### Excerpted data:
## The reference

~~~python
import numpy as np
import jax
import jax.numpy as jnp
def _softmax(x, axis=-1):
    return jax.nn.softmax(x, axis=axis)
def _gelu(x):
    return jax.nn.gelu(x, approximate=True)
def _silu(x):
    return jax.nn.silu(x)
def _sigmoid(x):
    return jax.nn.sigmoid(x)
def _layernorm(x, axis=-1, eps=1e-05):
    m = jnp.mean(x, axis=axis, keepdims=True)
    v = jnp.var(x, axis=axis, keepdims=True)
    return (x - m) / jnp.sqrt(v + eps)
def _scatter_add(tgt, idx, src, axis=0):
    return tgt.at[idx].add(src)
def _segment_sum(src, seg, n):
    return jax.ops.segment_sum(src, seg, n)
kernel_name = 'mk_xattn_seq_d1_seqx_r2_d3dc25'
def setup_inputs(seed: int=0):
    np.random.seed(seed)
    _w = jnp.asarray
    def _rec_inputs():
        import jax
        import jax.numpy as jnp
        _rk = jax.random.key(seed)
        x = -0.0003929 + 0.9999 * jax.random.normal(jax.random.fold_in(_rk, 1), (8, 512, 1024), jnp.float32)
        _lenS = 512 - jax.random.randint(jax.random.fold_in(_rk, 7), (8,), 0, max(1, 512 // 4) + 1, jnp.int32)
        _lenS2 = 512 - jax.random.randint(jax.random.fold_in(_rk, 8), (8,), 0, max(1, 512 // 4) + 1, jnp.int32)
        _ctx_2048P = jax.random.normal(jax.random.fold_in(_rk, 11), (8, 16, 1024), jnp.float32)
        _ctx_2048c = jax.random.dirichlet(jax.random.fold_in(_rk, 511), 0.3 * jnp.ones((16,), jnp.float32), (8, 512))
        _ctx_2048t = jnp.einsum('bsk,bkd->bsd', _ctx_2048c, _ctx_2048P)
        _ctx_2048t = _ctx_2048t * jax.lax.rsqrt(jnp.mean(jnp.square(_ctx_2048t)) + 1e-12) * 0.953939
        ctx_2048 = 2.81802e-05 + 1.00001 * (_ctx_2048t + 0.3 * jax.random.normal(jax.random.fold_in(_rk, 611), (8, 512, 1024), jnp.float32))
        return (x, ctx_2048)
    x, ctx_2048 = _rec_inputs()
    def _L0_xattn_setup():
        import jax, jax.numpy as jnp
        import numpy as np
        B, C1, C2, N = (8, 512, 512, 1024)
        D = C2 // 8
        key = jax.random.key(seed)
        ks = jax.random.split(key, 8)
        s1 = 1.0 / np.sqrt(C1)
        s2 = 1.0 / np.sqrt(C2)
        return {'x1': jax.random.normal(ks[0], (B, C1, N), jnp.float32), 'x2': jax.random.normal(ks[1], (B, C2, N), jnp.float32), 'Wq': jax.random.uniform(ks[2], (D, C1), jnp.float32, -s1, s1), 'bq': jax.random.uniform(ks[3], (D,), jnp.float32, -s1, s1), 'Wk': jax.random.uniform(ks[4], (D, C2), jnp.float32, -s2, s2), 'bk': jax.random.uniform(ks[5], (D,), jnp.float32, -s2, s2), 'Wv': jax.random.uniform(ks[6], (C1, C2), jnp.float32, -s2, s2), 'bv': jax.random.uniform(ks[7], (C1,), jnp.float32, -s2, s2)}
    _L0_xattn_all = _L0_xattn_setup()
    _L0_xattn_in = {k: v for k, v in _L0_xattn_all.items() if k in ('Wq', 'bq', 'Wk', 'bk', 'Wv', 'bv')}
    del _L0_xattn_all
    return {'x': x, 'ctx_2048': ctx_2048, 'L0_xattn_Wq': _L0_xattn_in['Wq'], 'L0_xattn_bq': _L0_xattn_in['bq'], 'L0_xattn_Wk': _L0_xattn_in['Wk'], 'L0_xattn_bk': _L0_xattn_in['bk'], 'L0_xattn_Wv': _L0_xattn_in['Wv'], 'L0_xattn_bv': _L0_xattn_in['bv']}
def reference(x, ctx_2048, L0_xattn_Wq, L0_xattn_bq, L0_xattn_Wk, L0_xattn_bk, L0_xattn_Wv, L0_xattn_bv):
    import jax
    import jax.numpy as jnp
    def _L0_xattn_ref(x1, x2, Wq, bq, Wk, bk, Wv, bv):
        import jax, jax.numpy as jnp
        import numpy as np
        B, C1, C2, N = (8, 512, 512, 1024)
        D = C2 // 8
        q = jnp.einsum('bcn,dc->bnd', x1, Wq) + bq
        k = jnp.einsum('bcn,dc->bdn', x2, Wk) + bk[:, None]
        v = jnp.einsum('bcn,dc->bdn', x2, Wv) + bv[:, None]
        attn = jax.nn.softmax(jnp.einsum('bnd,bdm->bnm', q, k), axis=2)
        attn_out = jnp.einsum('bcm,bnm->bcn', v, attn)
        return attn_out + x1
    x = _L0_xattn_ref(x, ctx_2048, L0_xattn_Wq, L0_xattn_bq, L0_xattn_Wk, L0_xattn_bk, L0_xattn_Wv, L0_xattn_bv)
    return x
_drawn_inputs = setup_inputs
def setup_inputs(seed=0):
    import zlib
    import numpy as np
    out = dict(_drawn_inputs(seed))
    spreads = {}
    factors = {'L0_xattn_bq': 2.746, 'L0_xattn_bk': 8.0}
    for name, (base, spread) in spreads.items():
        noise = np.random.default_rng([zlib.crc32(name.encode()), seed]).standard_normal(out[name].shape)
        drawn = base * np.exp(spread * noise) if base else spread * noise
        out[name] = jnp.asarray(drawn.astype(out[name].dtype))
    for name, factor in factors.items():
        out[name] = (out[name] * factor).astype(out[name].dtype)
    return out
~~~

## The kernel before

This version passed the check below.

### Exercise prompt:
Which lines of the entries above contain the word "noise"? Copy each of them.

### Exercise answer:
        noise = np.random.default_rng([zlib.crc32(name.encode()), seed]).standard_normal(out[name].shape)
        drawn = base * np.exp(spread * noise) if base else spread * noise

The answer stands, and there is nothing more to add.